A vision for a unified cancer imaging data infrastructure

At the HDI Council, we recognize initiatives like the European Cancer Imaging Initiative for their ambitious effort to advance healthcare innovation and AI utilisation. EUCAIM serves as an exemplary model of collaboration between data users and providers, aimed at sharing cancer-related imaging data. It tackles the issue of fragmentation in existing repositories by establishing a unified infrastructure and streamlining the storage and access of vital cancer data.

EUCAIM is a comprehensive project and it aims to revolutionize the landscape of medical imaging data in the European Union. 76 partners, backed up by €18 million funding, collaborate to deploy a pan-European digital federated infrastructure of FAIR cancer-related de-identified images.
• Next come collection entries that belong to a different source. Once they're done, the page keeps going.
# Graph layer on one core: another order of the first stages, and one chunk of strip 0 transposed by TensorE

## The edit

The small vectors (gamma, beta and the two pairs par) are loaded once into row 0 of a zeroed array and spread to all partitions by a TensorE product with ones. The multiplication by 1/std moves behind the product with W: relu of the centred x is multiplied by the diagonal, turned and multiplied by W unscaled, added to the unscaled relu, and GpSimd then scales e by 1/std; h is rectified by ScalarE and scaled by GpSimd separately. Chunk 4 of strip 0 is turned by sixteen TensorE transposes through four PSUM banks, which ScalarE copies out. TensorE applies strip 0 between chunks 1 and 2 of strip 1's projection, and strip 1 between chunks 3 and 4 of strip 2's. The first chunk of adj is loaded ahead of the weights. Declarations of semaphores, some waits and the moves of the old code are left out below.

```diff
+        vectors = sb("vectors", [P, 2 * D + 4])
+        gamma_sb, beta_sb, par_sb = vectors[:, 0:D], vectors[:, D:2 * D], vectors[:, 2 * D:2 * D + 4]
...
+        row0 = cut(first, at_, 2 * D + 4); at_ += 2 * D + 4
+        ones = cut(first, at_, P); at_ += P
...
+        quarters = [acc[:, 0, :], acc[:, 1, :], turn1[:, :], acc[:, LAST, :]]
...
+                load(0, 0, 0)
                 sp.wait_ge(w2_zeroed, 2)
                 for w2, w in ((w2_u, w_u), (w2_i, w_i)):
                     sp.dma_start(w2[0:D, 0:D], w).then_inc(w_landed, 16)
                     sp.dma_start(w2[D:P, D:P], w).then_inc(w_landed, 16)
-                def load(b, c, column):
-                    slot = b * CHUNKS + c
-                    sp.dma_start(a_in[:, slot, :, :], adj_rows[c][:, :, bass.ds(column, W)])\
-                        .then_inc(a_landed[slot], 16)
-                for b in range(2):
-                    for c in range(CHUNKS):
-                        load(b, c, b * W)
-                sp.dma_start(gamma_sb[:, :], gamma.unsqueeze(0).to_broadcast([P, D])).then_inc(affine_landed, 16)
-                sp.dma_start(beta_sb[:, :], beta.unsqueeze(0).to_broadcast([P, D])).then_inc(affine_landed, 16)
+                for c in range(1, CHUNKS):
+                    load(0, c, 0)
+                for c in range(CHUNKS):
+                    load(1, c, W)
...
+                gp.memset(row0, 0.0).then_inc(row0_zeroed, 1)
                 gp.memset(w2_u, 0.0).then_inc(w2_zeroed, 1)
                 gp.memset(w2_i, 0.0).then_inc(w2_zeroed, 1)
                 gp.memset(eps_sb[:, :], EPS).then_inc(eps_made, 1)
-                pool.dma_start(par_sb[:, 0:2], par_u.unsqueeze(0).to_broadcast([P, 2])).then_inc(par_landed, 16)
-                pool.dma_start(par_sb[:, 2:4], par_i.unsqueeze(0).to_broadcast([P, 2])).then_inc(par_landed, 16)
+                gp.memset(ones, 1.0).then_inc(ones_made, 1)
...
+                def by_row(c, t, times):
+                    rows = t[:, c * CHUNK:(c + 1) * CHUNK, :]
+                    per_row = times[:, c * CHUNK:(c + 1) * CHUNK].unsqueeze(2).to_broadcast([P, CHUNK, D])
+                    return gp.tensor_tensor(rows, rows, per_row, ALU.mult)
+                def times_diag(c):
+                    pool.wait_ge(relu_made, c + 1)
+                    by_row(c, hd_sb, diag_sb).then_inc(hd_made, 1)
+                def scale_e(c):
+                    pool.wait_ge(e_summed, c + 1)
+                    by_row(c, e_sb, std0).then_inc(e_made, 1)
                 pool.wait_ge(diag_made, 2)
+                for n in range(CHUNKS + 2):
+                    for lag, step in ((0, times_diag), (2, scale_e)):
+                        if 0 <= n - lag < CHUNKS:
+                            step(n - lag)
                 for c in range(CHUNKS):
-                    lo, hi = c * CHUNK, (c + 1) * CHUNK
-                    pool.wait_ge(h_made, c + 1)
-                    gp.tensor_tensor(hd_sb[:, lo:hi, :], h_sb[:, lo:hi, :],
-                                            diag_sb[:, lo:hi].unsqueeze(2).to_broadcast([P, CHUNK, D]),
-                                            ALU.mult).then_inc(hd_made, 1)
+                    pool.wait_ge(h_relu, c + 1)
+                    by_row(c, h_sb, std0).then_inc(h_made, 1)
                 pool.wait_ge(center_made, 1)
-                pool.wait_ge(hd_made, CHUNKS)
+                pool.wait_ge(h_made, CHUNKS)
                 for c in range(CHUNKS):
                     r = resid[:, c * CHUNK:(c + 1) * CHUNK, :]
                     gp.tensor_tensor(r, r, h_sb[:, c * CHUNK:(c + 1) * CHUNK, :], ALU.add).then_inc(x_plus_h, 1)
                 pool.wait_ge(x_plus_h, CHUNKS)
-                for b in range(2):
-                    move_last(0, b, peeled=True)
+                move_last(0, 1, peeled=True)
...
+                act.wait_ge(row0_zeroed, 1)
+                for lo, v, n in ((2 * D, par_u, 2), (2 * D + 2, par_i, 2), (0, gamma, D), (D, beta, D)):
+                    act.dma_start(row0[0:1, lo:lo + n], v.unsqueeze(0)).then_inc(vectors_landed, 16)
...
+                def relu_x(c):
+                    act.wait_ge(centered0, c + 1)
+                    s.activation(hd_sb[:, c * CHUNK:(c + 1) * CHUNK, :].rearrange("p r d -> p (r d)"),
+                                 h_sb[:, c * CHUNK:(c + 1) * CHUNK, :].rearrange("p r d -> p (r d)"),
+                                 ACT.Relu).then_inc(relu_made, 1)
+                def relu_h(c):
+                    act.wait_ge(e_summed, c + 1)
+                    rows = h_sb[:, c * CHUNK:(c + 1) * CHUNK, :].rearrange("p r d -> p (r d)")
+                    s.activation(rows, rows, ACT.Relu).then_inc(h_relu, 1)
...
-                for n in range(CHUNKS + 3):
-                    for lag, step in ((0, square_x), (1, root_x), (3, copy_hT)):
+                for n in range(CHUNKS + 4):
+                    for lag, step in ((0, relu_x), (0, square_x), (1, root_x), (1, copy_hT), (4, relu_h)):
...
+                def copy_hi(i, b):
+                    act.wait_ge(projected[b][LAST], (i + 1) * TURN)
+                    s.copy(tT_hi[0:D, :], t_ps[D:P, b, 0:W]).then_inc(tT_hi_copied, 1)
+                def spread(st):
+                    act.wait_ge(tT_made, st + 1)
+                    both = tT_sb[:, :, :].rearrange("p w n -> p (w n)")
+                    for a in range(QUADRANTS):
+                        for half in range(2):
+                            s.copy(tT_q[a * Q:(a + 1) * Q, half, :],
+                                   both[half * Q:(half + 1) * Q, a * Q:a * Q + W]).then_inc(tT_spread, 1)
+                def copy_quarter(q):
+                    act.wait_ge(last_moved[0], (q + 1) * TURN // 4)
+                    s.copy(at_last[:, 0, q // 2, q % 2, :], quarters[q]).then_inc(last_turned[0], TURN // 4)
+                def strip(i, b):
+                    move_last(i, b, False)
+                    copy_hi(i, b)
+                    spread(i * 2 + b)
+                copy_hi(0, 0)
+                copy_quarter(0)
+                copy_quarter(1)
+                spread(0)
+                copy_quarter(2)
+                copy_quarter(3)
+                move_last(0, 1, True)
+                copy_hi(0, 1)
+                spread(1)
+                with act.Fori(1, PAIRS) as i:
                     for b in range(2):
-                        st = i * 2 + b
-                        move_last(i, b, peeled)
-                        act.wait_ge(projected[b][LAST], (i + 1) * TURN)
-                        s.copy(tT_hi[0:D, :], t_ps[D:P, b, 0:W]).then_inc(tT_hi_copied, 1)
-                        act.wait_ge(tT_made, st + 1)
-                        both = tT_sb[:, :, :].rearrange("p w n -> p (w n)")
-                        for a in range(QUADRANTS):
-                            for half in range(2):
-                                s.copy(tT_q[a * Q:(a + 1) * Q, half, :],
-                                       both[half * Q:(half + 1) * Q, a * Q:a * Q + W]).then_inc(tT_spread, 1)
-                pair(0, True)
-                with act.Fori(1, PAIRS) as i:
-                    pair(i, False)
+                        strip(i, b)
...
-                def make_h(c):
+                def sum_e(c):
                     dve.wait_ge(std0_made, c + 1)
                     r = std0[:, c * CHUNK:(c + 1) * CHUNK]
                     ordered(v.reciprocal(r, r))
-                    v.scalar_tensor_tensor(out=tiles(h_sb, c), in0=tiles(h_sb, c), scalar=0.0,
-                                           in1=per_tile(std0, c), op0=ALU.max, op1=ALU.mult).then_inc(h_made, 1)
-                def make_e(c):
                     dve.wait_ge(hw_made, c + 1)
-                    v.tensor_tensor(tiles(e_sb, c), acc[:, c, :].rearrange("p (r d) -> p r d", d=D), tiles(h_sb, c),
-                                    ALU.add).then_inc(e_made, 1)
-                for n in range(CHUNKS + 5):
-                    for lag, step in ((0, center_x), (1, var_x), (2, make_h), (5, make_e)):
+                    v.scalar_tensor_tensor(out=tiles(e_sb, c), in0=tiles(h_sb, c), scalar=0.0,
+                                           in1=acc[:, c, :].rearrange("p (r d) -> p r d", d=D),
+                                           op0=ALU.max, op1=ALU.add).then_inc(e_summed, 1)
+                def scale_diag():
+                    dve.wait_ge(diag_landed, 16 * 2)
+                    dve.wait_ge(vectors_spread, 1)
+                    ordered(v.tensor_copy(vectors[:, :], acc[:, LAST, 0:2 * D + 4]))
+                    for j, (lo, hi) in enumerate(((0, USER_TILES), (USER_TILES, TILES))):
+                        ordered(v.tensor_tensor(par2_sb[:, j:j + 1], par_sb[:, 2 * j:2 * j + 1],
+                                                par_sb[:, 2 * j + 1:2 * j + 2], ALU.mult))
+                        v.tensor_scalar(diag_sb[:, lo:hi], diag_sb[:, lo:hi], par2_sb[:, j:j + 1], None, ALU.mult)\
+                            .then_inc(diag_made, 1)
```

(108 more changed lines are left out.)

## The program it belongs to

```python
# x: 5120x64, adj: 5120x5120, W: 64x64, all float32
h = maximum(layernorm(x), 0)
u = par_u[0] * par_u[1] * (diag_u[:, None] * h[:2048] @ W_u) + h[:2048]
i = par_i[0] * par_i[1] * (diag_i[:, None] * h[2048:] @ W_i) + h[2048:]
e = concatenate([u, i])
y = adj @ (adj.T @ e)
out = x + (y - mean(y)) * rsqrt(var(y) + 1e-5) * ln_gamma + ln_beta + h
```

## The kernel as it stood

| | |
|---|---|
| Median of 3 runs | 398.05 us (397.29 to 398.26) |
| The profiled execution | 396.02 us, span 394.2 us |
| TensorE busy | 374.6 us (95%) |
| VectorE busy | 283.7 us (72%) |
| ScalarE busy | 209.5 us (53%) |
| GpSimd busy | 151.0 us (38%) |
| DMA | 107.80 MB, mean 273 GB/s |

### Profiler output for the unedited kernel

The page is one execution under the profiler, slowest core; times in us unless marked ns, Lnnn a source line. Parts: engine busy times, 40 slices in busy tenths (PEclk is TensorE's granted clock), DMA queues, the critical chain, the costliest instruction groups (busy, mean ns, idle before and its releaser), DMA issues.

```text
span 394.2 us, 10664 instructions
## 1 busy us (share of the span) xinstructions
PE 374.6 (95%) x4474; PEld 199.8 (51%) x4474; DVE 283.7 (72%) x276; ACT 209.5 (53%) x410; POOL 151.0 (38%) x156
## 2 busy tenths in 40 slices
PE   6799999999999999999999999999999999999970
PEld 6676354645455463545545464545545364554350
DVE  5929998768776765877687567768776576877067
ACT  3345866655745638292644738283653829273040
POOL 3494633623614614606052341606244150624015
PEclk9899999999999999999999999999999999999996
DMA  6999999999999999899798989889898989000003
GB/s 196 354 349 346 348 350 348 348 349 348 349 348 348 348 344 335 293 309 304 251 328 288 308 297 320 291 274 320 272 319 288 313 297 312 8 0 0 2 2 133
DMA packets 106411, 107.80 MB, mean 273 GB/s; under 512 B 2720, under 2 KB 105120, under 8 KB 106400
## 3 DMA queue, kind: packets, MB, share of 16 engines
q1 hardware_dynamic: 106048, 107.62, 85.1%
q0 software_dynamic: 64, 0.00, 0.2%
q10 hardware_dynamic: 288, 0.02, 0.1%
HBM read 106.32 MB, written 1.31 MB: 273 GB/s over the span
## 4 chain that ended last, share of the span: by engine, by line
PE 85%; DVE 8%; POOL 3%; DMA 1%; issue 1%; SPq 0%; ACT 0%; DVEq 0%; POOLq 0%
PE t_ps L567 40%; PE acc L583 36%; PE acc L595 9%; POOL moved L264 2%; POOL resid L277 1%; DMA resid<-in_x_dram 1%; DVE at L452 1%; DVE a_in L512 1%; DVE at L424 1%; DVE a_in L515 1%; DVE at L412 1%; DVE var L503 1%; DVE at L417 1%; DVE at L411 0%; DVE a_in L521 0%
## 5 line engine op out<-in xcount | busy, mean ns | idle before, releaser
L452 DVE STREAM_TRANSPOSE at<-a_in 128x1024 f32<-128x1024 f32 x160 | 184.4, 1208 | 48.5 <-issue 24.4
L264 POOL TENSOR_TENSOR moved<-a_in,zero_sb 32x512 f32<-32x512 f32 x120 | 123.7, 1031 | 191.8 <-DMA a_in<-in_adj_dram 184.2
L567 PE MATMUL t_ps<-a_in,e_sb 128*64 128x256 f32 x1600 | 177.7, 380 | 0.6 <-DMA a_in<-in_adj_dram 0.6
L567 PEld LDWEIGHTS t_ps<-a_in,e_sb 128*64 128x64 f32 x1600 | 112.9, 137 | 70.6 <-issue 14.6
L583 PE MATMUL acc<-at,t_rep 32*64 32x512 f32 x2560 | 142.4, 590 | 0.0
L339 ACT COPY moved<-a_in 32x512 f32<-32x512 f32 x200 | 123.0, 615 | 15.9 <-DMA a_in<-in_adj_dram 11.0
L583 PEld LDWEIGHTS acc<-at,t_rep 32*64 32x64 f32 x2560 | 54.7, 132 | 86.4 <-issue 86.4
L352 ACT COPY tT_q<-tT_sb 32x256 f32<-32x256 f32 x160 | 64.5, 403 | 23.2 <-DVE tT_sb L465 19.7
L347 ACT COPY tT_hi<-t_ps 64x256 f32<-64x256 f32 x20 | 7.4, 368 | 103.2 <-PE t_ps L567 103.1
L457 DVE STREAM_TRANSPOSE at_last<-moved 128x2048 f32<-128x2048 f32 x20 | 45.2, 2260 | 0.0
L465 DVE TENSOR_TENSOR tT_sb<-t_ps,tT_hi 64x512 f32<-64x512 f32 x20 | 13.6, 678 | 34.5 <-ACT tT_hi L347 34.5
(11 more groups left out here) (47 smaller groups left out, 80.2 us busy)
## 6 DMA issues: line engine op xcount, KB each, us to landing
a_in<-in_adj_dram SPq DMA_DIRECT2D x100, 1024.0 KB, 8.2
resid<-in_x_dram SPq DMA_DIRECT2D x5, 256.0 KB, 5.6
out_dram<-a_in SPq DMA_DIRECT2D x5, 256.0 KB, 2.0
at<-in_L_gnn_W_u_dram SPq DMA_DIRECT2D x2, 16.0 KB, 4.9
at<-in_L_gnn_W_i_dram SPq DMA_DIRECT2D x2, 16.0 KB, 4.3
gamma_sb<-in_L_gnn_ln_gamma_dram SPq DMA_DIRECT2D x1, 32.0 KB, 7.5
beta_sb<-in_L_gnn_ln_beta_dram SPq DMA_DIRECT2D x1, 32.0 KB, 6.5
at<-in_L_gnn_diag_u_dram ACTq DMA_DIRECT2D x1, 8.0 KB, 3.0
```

This infrastructure preserves data sovereignty while providing a platform for the development and benchmarking of AI tools towards precision medicine.

At the heart of EUCAIM lies a dual mission:

  1. to establish a unified infrastructure for storing and accessing cancer imaging data
  2. to address the fragmentation in existing repositories

It seeks to bridge the gap between diverse datasets scattered across various projects and institutions, enabling seamless collaboration and research endeavors.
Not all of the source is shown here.